Write out the complete data exactly as written.
+++
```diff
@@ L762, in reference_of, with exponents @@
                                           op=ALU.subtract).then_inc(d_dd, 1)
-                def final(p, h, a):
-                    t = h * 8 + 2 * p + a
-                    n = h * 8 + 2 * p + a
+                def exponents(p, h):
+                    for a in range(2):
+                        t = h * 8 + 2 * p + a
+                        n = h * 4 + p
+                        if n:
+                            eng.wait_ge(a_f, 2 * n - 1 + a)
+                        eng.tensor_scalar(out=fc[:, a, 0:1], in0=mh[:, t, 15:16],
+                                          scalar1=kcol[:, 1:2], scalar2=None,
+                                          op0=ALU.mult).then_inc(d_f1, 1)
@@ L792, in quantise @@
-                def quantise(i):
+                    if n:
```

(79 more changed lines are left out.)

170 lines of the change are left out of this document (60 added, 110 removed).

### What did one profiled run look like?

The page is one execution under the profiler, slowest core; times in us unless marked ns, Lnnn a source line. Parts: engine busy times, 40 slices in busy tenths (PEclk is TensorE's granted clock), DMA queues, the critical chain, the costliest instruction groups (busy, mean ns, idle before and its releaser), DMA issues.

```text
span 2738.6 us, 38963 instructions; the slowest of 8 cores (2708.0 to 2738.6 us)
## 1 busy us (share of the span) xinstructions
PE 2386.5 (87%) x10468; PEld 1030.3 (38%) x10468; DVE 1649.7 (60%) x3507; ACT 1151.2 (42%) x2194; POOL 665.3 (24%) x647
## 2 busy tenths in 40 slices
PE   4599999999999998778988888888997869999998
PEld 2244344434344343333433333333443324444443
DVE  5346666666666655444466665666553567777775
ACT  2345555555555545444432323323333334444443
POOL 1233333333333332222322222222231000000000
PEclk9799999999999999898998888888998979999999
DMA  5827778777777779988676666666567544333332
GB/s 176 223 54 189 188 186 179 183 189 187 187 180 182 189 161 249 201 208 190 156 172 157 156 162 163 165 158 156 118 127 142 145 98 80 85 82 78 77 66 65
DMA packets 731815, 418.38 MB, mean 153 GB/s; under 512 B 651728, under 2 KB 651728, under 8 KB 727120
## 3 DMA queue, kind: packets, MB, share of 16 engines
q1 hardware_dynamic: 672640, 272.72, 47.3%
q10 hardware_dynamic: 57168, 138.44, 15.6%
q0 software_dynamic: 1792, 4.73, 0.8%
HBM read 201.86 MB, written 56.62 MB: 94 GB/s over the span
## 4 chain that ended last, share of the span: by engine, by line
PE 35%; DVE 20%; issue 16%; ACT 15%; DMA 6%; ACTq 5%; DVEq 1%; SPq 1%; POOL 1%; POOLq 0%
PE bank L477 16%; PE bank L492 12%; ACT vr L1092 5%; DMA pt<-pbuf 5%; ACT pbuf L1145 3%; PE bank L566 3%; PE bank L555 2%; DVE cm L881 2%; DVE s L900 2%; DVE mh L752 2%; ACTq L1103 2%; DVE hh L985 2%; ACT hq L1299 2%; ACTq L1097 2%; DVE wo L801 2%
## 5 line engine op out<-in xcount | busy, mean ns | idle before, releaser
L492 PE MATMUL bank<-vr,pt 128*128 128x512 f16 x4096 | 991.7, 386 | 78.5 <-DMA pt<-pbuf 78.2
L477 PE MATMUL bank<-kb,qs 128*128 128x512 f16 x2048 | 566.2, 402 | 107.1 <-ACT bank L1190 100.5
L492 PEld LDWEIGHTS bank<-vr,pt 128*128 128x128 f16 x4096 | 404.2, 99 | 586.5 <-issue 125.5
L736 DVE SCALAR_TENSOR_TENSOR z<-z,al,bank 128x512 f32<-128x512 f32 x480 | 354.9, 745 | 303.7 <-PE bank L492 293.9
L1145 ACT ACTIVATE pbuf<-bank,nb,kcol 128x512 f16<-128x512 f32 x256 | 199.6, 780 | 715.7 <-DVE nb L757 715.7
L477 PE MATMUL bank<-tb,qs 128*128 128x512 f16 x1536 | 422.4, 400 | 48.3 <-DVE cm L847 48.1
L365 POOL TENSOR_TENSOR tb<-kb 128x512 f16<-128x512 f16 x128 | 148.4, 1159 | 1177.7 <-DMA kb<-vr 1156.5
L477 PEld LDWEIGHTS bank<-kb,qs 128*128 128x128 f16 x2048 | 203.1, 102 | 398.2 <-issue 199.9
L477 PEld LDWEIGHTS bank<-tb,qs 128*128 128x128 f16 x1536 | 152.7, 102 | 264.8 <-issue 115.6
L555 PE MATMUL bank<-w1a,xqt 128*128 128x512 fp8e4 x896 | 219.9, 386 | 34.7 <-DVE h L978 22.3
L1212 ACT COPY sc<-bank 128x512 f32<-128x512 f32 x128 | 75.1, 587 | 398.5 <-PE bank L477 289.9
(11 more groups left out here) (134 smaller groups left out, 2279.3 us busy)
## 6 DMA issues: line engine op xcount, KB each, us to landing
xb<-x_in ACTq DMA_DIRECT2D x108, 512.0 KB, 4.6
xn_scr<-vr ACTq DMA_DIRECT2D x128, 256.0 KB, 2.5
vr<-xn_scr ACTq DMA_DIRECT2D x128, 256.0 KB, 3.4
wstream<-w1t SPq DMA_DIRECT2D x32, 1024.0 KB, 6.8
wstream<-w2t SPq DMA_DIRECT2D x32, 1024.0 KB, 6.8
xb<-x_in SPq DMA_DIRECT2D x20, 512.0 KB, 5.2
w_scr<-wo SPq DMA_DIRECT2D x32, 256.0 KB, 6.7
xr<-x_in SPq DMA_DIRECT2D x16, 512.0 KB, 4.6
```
+++
*Final answer*:
```diff
@@ L762, in reference_of, with exponents @@
                                           op=ALU.subtract).then_inc(d_dd, 1)
-                def final(p, h, a):
-                    t = h * 8 + 2 * p + a
-                    n = h * 8 + 2 * p + a
+                def exponents(p, h):
+                    for a in range(2):
+                        t = h * 8 + 2 * p + a
+                        n = h * 4 + p
+                        if n:
+                            eng.wait_ge(a_f, 2 * n - 1 + a)
+                        eng.tensor_scalar(out=fc[:, a, 0:1], in0=mh[:, t, 15:16],
+                                          scalar1=kcol[:, 1:2], scalar2=None,
+                                          op0=ALU.mult).then_inc(d_f1, 1)
@@ L792, in quantise @@
-                def quantise(i):
+                    if n:
```

(79 more changed lines are left out.)

170 lines of the change are left out of this document (60 added, 110 removed).

### What did one profiled run look like?

The page is one execution under the profiler, slowest core; times in us unless marked ns, Lnnn a source line. Parts: engine busy times, 40 slices in busy tenths (PEclk is TensorE's granted clock), DMA queues, the critical chain, the costliest instruction groups (busy, mean ns, idle before and its releaser), DMA issues.

```text
span 2738.6 us, 38963 instructions; the slowest of 8 cores (2708.0 to 2738.6 us)
## 1 busy us (share of the span) xinstructions
PE 2386.5 (87%) x10468; PEld 1030.3 (38%) x10468; DVE 1649.7 (60%) x3507; ACT 1151.2 (42%) x2194; POOL 665.3 (24%) x647
## 2 busy tenths in 40 slices
PE   4599999999999998778988888888997869999998
PEld 2244344434344343333433333333443324444443
DVE  5346666666666655444466665666553567777775
ACT  2345555555555545444432323323333334444443
POOL 1233333333333332222322222222231000000000
PEclk9799999999999999898998888888998979999999
DMA  5827778777777779988676666666567544333332
GB/s 176 223 54 189 188 186 179 183 189 187 187 180 182 189 161 249 201 208 190 156 172 157 156 162 163 165 158 156 118 127 142 145 98 80 85 82 78 77 66 65
DMA packets 731815, 418.38 MB, mean 153 GB/s; under 512 B 651728, under 2 KB 651728, under 8 KB 727120
## 3 DMA queue, kind: packets, MB, share of 16 engines
q1 hardware_dynamic: 672640, 272.72, 47.3%
q10 hardware_dynamic: 57168, 138.44, 15.6%
q0 software_dynamic: 1792, 4.73, 0.8%
HBM read 201.86 MB, written 56.62 MB: 94 GB/s over the span
## 4 chain that ended last, share of the span: by engine, by line
PE 35%; DVE 20%; issue 16%; ACT 15%; DMA 6%; ACTq 5%; DVEq 1%; SPq 1%; POOL 1%; POOLq 0%
PE bank L477 16%; PE bank L492 12%; ACT vr L1092 5%; DMA pt<-pbuf 5%; ACT pbuf L1145 3%; PE bank L566 3%; PE bank L555 2%; DVE cm L881 2%; DVE s L900 2%; DVE mh L752 2%; ACTq L1103 2%; DVE hh L985 2%; ACT hq L1299 2%; ACTq L1097 2%; DVE wo L801 2%
## 5 line engine op out<-in xcount | busy, mean ns | idle before, releaser
L492 PE MATMUL bank<-vr,pt 128*128 128x512 f16 x4096 | 991.7, 386 | 78.5 <-DMA pt<-pbuf 78.2
L477 PE MATMUL bank<-kb,qs 128*128 128x512 f16 x2048 | 566.2, 402 | 107.1 <-ACT bank L1190 100.5
L492 PEld LDWEIGHTS bank<-vr,pt 128*128 128x128 f16 x4096 | 404.2, 99 | 586.5 <-issue 125.5
L736 DVE SCALAR_TENSOR_TENSOR z<-z,al,bank 128x512 f32<-128x512 f32 x480 | 354.9, 745 | 303.7 <-PE bank L492 293.9
L1145 ACT ACTIVATE pbuf<-bank,nb,kcol 128x512 f16<-128x512 f32 x256 | 199.6, 780 | 715.7 <-DVE nb L757 715.7
L477 PE MATMUL bank<-tb,qs 128*128 128x512 f16 x1536 | 422.4, 400 | 48.3 <-DVE cm L847 48.1
L365 POOL TENSOR_TENSOR tb<-kb 128x512 f16<-128x512 f16 x128 | 148.4, 1159 | 1177.7 <-DMA kb<-vr 1156.5
L477 PEld LDWEIGHTS bank<-kb,qs 128*128 128x128 f16 x2048 | 203.1, 102 | 398.2 <-issue 199.9
L477 PEld LDWEIGHTS bank<-tb,qs 128*128 128x128 f16 x1536 | 152.7, 102 | 264.8 <-issue 115.6
L555 PE MATMUL bank<-w1a,xqt 128*128 128x512 fp8e4 x896 | 219.9, 386 | 34.7 <-DVE h L978 22.3
L1212 ACT COPY sc<-bank 128x512 f32<-128x512 f32 x128 | 75.1, 587 | 398.5 <-PE bank L477 289.9
(11 more groups left out here) (134 smaller groups left out, 2279.3 us busy)
## 6 DMA issues: line engine op xcount, KB each, us to landing
xb<-x_in ACTq DMA_DIRECT2D x108, 512.0 KB, 4.6
xn_scr<-vr ACTq DMA_DIRECT2D x128, 256.0 KB, 2.5
vr<-xn_scr ACTq DMA_DIRECT2D x128, 256.0 KB, 3.4
wstream<-w1t SPq DMA_DIRECT2D x32, 1024.0 KB, 6.8
wstream<-w2t SPq DMA_DIRECT2D x32, 1024.0 KB, 6.8
xb<-x_in SPq DMA_DIRECT2D x20, 512.0 KB, 5.2
w_scr<-wo SPq DMA_DIRECT2D x32, 256.0 KB, 6.7
xr<-x_in SPq DMA_DIRECT2D x16, 512.0 KB, 4.6
```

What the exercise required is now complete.